Dining Alone

sipping his wine

An old favorite, comfortingly imperfect.

Posted by jo on Tuesday, 06 November 2007

2007.11.05.

Dopo, Piedmont Ave., Oakland, CA

Cicerchie bean and kale soup
Tuna (crudo) with navel orange, meyer lemon, olives, and onion
Tagliatelle with porcini, pancetta, and gremolada
Glass of Cabernet/Sangiovese blend
Lemon ricotta zeppole
Macchiato
(and a sad lack of notebook. I didn’t do the usual and steal menus, either.)

I don’t NEED to order three courses and dessert, I thought to myself. But I seem to have developed this pattern. I perplexed the server when I listed my courses and then asked for a red wine suggestion. I probably should have gone with my usual Dolcetto but instead went for a poorly matched but tasty (and unfortunately unidentified) Cabernet/Sangiovese blend.

It was freezing (for the Bay Area, at least) when I stepped out and I was still shivering when I arrived, so I ordered soup. Simple, salty, heartily Italian, and fulfilling the greens quota, it suited its purpose. I stopped shivering enough to remove my coat and turn the pages of my novel without shaking. Wish I had received bread and butter, which never arrived.

Avid sashimi fan that I am, I’m still having difficulty in being convinced that Italian crudo is the best use of (tasty, tasty, rapidly depleting but oh-so-good) fanatically fresh seafood. I started on the tuna, frowned, and instead ate all the orange slices, which were overpowering everything. The velvety tuna, bittersweet meyer lemon rind, and salty olive nubs were a nice, clean but ultimately unimpressive dish. I’ve definitely had better crudo at Dopo (see the glorious salmon from a few months ago), and it’s disappointing that tuna was demoted to the level of intermediary palate cleanser that only lettuce deserves.

Then, almost as expected, I had a really long wait. Two chapters worth — even short, non-sequitur Murakami chapters — would be unacceptable anywhere else. It’s amazing how consistently slow the service is, nearly a year (?) after their expansion. But after long last, my tagliatelle arrived, and balance was restored in the world. THIS is why I come here. Fresh pasta, bashfully beginning to adhere to itself in spite of the nearly invisible cream sauce, interspersed with tender but toothsome porcini, dotted with pancetta, spiked with lemony gremolada.
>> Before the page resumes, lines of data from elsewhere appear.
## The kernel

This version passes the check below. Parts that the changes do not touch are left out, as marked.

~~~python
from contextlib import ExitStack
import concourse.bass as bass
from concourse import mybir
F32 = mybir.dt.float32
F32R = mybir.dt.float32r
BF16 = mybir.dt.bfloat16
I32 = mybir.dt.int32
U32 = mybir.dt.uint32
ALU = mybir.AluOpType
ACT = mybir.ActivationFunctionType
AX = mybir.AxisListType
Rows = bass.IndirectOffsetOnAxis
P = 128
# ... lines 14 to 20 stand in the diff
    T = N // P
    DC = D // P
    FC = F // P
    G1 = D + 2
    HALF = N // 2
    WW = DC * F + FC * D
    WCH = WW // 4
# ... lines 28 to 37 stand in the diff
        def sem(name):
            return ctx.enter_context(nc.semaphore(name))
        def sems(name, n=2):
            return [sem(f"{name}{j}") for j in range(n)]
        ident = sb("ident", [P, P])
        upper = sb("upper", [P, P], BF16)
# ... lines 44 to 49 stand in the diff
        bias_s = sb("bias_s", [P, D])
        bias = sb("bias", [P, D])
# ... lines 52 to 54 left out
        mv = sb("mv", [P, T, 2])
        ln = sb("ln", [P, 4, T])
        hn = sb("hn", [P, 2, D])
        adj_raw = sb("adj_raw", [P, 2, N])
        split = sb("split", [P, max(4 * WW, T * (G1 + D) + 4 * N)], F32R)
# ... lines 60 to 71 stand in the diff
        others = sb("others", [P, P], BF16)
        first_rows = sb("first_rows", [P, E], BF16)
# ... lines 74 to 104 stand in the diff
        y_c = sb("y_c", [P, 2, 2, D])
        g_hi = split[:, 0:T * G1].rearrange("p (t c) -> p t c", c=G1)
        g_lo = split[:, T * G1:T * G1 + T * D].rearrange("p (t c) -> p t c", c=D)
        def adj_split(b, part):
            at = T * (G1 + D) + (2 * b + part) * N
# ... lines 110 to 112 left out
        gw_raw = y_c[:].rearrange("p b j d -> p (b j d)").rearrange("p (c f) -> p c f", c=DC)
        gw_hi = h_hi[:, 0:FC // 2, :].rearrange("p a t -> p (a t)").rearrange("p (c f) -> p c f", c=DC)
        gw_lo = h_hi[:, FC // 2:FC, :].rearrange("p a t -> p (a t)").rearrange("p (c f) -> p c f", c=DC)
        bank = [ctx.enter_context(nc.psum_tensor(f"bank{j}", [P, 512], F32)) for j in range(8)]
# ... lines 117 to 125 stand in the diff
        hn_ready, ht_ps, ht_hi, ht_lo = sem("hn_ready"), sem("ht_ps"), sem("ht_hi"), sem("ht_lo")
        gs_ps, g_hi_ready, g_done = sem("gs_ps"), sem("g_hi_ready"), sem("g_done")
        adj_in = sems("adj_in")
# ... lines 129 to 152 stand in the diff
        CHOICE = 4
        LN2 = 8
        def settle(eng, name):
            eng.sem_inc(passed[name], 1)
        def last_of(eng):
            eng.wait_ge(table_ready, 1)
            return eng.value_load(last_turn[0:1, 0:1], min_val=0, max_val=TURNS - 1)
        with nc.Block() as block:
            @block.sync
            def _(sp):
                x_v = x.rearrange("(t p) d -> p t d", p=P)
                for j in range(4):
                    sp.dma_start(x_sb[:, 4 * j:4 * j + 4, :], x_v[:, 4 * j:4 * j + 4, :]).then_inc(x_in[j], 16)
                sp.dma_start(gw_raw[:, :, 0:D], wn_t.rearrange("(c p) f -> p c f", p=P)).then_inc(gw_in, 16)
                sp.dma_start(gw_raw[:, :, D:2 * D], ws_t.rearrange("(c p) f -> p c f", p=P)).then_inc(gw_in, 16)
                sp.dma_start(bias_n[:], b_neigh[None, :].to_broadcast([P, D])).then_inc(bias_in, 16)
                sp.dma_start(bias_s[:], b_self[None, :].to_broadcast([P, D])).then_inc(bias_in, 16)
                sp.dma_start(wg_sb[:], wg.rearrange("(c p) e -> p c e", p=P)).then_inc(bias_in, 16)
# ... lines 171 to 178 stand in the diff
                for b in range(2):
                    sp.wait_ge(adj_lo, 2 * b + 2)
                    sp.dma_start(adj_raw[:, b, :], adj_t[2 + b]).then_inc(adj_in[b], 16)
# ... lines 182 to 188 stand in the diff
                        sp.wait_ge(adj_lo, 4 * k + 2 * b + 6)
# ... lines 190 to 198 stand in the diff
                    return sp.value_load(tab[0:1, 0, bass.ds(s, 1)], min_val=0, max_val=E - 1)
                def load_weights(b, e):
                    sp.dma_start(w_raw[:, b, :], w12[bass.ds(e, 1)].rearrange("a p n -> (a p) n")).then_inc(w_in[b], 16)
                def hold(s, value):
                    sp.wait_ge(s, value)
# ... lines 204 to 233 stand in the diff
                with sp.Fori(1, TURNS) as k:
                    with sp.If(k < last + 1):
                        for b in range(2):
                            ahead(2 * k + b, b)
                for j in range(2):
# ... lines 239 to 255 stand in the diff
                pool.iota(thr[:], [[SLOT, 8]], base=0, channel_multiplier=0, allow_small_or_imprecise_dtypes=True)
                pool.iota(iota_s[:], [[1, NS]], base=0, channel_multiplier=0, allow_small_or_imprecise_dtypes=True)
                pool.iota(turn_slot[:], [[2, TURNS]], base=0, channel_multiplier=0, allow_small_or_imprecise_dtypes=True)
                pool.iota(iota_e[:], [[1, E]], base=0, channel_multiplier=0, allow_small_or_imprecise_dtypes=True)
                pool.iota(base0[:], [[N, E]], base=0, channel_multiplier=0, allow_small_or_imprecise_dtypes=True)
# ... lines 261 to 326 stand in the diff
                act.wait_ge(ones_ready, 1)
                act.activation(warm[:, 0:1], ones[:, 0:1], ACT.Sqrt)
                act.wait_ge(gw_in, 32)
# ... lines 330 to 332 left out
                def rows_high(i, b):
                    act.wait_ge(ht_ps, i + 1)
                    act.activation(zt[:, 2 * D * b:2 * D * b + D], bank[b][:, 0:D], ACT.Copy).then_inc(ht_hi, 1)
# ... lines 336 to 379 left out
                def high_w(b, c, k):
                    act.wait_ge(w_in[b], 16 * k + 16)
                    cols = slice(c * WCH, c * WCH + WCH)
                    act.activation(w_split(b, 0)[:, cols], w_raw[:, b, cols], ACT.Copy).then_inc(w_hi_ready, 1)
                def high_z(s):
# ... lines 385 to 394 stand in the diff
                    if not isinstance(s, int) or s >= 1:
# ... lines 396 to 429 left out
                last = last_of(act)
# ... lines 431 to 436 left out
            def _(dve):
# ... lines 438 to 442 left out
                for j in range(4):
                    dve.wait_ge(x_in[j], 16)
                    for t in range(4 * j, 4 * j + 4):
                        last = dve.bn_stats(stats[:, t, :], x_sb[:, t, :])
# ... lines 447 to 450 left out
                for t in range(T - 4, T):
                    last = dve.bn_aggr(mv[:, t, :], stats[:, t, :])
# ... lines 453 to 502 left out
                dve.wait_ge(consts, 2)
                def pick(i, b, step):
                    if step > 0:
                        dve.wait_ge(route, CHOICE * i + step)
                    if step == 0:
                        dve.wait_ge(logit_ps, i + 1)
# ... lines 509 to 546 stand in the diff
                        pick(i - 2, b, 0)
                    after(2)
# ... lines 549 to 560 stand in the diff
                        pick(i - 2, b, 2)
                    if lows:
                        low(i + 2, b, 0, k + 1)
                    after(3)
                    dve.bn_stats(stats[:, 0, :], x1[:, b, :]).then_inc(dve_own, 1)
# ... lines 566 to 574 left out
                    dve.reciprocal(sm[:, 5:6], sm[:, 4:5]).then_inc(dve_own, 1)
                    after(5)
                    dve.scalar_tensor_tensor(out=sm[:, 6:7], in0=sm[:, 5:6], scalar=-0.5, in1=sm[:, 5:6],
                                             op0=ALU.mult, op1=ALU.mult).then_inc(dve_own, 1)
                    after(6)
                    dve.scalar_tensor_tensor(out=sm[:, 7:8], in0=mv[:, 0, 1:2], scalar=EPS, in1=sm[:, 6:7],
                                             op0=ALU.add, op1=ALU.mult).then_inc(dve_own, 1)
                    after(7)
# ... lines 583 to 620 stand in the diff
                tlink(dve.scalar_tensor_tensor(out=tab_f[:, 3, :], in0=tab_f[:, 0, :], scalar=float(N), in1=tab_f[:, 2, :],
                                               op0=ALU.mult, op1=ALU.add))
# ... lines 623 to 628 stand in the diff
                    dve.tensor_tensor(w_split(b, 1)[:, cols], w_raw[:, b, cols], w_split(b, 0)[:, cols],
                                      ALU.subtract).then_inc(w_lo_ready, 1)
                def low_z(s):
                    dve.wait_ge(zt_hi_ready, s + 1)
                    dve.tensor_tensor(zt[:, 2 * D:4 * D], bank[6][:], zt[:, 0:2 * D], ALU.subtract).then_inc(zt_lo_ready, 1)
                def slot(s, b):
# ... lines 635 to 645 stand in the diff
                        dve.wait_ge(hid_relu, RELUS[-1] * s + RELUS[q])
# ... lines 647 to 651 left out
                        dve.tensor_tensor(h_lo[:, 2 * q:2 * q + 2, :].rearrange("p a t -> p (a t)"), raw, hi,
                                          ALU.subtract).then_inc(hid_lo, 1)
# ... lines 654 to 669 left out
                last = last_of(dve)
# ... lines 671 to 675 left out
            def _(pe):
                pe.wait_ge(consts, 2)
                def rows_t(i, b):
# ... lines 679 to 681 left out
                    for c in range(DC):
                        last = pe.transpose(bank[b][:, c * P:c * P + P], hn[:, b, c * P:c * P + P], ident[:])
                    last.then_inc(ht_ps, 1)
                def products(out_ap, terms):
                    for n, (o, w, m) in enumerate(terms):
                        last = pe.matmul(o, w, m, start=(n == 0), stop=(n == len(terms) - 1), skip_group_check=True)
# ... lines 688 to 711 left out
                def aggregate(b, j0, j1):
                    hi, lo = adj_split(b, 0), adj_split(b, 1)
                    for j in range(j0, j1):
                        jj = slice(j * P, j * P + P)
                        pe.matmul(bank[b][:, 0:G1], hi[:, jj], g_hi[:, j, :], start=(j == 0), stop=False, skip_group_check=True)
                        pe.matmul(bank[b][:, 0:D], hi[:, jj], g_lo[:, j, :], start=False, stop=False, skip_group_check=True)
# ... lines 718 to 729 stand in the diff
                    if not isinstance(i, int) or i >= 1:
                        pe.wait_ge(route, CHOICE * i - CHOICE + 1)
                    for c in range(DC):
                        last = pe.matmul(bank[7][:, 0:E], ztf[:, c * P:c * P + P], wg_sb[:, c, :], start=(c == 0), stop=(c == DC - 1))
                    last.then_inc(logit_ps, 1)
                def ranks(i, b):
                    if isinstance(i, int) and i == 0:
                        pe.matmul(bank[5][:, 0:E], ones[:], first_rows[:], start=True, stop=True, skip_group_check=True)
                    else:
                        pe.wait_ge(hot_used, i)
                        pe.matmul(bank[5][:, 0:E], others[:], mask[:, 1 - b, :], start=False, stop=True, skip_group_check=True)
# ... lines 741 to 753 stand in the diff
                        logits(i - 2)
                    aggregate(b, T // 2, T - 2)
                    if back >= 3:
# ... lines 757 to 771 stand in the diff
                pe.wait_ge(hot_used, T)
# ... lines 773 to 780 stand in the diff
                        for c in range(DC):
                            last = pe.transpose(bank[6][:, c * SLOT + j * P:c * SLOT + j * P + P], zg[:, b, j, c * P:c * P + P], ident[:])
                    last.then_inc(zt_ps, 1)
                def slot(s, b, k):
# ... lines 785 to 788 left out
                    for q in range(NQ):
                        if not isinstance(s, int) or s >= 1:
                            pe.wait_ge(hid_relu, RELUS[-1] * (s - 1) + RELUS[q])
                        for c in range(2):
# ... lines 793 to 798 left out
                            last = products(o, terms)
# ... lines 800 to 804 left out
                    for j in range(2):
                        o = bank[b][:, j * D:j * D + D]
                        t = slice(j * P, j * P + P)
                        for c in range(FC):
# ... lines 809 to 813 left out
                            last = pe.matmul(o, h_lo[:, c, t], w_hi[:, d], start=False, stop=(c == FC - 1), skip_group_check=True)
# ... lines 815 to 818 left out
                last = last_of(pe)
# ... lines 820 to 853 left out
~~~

Simple, warm, and with a flavor profile that I can’t quite verbalize, but is distinctly Dopo.

“What are zeppole?” I asked.  She replied, “They’re like beignets, with lemon ricotta in the batter.” Who can go wrong with anything beignet-like? The batter was perfect and not quite sweet, the outside crispy and coated in powdered sugar. The macchiato was, well, a macchiato (courtesy of Ecco Caffe). This would be a perfect pair for breakfast if I were a glutton. Er, wait….

I got out of there for $65. They must have raised their prices a little, or perhaps I’m just becoming MORE gluttonous. O, Dopo, I’m glad you’re still delicious and slightly unkempt, imperfect but thankfully ever-present, like a frumpy ex-boyfriend whom you adore but still secretly smirk at for being single. Maybe I should go back tonight and get pizza.


2 Responses to “An old favorite, comfortingly imperfect.”

  1. vicky T said

    This theme hurts my eyes :(

  2. jo said

    sorry darlin’, i’m stuck with the canned themes… will try out some different ones.